Segundo a Ordem Judicial, o Diretor daquele presídio fica autorizado a receber presos em flagrante delito por fatos cometidos no limite territorial da Comarca de Leopoldina, além de presos provisórios, presos referentes a débito alimentar, ressaltando que todos vinculados, apenas e exclusivamente, à Comarca de Leopoldina.  

O documento da Justiça determina a expedição de ofício à autoridade policial, requisitando a elaboração de relatório acerca da situação do Presídio de Leopoldina, inclusive com a indicação da lotação do estabelecimento penal e sua capacidade, devendo o relatório ser enviado à Vara de Execuções Criminais da Comarca de Leopoldina no prazo de 10 dias.

Ainda segundo a Portaria, a Justiça solicitou à Secretaria Municipal de Saúde de Leopoldina o envio de dois médicos àquele presídio para que os mesmos apresentem laudo sobre as condições de salubridade, sanitárias e higiênicas, além de elaboração de laudo de vistoria pelo Corpo de Bombeiros que deverá ainda ser encaminhado à SEAP e Prefeitura Municipal, para conhecimento das condições e manifestação acerca da viabilidade de obras de reforma ou reparo naquela Unidade Prisional, conforme as conclusões do laudo. 

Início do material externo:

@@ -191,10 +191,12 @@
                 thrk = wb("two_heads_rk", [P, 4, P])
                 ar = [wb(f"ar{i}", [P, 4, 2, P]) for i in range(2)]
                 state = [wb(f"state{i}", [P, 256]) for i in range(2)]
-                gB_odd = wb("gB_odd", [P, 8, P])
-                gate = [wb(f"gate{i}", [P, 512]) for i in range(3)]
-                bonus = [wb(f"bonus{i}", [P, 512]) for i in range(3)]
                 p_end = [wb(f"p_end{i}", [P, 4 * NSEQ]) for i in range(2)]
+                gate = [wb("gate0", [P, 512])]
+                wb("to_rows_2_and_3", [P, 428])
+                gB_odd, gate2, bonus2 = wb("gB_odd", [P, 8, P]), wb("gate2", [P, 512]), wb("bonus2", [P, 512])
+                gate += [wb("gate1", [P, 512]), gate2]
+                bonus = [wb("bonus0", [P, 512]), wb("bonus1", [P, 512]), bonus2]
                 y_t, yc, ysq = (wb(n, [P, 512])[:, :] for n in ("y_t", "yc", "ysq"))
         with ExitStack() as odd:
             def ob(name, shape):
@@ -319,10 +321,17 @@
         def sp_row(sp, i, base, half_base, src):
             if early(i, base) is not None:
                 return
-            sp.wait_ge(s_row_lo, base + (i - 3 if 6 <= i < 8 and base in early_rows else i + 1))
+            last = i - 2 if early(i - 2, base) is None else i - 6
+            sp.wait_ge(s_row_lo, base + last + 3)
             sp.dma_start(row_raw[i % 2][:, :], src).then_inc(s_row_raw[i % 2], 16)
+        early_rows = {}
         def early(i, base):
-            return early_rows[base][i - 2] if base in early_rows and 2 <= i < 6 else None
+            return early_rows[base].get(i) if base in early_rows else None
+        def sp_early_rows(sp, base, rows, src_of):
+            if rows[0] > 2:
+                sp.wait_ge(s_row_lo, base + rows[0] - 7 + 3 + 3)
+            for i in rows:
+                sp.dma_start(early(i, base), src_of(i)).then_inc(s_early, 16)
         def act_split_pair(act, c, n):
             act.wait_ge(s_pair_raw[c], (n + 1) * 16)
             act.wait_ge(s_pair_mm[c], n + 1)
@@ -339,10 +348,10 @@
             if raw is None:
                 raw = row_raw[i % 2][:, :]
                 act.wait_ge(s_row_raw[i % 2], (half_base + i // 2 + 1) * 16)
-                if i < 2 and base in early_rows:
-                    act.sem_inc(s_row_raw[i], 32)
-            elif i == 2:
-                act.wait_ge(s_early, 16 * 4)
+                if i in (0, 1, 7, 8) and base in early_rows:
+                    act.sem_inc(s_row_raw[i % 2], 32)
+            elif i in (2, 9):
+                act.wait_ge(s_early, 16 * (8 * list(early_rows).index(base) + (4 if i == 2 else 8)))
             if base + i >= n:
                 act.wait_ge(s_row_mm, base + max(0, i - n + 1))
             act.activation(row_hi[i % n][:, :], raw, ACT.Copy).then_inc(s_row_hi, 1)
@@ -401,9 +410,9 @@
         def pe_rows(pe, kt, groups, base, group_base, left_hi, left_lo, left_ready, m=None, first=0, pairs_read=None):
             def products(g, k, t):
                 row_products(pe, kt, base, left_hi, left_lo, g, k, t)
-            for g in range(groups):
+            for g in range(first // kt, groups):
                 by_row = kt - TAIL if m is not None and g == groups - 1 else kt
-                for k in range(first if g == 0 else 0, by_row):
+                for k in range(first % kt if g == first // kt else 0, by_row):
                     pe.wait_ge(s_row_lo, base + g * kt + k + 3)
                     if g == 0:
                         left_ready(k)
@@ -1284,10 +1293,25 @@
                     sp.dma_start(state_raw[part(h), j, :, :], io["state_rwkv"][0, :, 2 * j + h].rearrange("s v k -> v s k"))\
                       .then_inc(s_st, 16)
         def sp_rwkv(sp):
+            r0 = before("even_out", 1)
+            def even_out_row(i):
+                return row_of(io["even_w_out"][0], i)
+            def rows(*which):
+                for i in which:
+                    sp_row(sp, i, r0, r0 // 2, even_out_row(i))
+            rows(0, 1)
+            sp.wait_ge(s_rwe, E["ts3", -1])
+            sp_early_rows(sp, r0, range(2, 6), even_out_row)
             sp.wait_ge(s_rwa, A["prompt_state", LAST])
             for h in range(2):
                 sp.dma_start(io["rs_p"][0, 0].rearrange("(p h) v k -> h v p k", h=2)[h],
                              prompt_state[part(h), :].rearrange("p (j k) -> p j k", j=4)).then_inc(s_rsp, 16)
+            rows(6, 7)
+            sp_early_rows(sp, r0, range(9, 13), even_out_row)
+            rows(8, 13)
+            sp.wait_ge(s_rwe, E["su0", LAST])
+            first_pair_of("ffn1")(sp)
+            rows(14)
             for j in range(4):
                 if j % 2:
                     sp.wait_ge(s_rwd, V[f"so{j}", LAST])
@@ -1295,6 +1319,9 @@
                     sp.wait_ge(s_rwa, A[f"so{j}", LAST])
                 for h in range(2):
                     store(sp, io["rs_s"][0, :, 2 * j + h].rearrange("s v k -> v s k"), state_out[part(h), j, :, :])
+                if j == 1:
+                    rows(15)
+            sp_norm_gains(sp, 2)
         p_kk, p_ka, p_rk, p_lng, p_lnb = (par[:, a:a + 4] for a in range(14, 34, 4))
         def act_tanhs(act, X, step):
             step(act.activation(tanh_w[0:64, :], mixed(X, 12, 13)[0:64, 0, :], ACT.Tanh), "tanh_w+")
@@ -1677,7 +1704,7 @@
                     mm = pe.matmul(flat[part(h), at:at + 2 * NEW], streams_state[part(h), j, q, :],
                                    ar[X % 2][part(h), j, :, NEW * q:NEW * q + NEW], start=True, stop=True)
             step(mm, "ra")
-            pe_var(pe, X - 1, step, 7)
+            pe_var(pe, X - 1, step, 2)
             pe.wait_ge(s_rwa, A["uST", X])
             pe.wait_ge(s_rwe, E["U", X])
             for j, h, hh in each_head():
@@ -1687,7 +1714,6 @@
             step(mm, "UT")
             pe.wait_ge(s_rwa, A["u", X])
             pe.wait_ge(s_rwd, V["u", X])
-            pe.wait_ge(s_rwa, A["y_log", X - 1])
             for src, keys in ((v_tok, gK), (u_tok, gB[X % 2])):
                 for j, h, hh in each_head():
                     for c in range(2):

A Reportagem apurou que a partir do recebimento da Ordem Judicial pelo Presídio, o que ocorreu na noite deste sábado (24), os presos serão encaminhados para presídios que se disponibilizarem a recebê-los, já que a Penitenciária de Cataguases também está proibida de receber novos presos de outras comarcas.

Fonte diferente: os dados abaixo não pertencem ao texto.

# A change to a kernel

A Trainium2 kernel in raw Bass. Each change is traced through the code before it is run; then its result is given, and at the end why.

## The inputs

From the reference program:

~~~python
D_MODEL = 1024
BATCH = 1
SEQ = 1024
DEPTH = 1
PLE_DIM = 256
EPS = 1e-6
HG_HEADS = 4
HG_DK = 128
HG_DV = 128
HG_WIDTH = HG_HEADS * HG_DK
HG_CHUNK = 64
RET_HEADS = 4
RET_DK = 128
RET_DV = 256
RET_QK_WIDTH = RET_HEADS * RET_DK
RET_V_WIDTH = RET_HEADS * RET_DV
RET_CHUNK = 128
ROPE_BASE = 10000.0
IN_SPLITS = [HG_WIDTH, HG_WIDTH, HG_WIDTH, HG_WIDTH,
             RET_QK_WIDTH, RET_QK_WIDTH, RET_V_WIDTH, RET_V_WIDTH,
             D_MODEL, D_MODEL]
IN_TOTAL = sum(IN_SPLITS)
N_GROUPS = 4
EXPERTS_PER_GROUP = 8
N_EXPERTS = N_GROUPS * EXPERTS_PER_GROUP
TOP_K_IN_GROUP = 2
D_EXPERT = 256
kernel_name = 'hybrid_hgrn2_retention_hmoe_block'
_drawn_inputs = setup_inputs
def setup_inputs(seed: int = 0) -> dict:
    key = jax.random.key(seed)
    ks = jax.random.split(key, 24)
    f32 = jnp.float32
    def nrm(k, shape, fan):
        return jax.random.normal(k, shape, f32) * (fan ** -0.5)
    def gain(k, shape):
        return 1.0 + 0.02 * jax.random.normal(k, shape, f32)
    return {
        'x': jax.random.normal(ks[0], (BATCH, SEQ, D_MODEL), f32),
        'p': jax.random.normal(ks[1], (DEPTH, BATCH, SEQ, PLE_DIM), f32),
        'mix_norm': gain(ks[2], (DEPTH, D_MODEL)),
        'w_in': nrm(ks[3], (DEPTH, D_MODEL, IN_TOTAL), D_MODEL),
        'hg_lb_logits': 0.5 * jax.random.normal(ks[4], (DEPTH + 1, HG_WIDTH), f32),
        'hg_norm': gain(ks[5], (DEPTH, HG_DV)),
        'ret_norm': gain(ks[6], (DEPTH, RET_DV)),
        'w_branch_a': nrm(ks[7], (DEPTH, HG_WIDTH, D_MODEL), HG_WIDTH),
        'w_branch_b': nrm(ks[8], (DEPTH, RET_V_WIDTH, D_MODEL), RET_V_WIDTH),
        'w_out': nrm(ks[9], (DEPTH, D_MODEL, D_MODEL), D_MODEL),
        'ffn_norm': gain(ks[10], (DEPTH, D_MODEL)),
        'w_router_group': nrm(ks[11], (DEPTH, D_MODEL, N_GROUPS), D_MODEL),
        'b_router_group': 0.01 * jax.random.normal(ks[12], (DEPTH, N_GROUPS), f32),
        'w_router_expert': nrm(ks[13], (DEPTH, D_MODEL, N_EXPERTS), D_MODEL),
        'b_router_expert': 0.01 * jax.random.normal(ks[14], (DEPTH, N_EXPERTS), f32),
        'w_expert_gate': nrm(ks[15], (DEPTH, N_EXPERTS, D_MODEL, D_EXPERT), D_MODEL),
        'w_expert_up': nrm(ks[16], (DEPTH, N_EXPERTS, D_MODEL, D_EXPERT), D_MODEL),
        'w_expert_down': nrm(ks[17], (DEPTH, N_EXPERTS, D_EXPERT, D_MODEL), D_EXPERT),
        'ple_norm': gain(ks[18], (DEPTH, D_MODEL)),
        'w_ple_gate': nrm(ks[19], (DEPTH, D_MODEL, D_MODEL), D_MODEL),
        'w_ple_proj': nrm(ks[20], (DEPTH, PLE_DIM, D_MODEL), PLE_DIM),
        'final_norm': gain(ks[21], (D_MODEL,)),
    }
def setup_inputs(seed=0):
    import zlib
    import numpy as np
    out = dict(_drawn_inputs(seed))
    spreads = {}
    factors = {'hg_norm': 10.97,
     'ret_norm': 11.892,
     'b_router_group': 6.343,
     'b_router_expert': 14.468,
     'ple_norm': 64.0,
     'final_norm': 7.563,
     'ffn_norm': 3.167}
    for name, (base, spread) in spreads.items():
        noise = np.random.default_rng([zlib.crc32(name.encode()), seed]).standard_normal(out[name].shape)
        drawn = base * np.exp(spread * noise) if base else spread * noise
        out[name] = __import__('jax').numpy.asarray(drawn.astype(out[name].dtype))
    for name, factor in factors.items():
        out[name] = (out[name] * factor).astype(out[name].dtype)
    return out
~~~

Ministério Público de Minas Gerais cobrou do Estado a reforma do Presídio de Leopoldina e a transferência imediata dos presos condenados em regime fechado

O Ministério Público de Minas Gerais (MPMG) informou ao jornal O Vigilante Online que em 2018 a 4ª Promotoria de Justiça de Leopoldina ajuizou duas Ações Civis Públicas (ACPs) cobrando do Estado de Minas Gerais a reforma do presídio de Leopoldina e a transferência imediata dos presos condenados em regime fechado para outros estabelecimentos prisionais. Os pedidos liminares formulados nas ACPs ainda aguardam análise do Poder Judiciário.

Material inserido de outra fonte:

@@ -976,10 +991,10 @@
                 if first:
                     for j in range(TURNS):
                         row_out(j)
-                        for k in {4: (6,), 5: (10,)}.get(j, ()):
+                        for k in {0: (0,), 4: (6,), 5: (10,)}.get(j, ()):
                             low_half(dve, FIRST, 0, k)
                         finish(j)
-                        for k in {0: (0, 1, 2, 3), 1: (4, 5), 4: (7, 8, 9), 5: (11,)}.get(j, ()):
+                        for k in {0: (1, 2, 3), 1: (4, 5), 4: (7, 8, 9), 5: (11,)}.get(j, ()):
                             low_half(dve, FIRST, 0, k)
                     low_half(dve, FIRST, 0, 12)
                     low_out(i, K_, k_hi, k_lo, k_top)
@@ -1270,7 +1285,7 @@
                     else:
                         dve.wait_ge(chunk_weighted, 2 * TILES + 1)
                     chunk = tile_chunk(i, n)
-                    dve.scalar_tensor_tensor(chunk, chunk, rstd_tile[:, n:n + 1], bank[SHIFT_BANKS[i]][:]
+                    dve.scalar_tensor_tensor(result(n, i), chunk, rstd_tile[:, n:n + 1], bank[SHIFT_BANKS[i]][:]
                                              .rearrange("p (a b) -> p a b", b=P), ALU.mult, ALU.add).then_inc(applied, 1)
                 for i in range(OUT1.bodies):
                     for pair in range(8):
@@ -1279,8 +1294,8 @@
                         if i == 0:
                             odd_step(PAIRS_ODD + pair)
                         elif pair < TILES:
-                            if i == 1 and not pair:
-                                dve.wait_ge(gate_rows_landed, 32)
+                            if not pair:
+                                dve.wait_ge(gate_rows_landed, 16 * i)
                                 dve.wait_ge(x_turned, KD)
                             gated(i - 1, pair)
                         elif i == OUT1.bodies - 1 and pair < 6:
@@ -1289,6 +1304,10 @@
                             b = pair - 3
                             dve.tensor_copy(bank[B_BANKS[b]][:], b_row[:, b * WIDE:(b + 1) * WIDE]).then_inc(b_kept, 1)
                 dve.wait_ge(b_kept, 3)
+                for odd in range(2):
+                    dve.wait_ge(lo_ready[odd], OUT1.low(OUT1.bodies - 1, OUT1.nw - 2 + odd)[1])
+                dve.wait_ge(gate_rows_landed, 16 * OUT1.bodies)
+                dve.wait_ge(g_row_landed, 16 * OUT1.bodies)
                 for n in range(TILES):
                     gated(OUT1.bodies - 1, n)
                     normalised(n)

De acordo com a Assessoria de Comunicação do Ministério Público de Minas Gerais, a ACP que cobra melhorias estruturais no presídio foi proposta em 6 de novembro de 2018. Para embasá-la, foram anexados laudos do Corpo de Bombeiros que apontavam irregularidades na edificação com “risco real” à segurança dos detentos, dos agentes de segurança, do público visitante e dos servidores do estabelecimento. Entre os problemas, estariam a falta de manutenção das instalações elétricas e do sistema de prevenção contra incêndio e pânico, além da ausência de laudo de estabilidade do telhado da área administrativa anexa ao presídio. Com base nisso, o MPMG pediu ao Poder Judiciário que obrigasse, em caráter de urgência, o Estado a solucionar os problemas.

E a ACP que trata da transferência de presos foi ajuizada em 12 de junho de 2018. Na época, eram 107 presos para 52 vagas. “A superlotação do presídio de Leopoldina atingiu o patamar de 205%, o que torna a situação insustentável”, afirmou na ação a promotora de Justiça Soraya da Silva Nascimento. Segundo a representante do MPMG, a manutenção desse quadro aumenta o risco de fugas, de rebeliões e de novos delitos praticados por presos evadidos. Diante dessa situação, foi pedido ao Poder Judiciário que obrigasse o Estado a realizar em 48 horas a transferência dos presos condenados em regime fechado.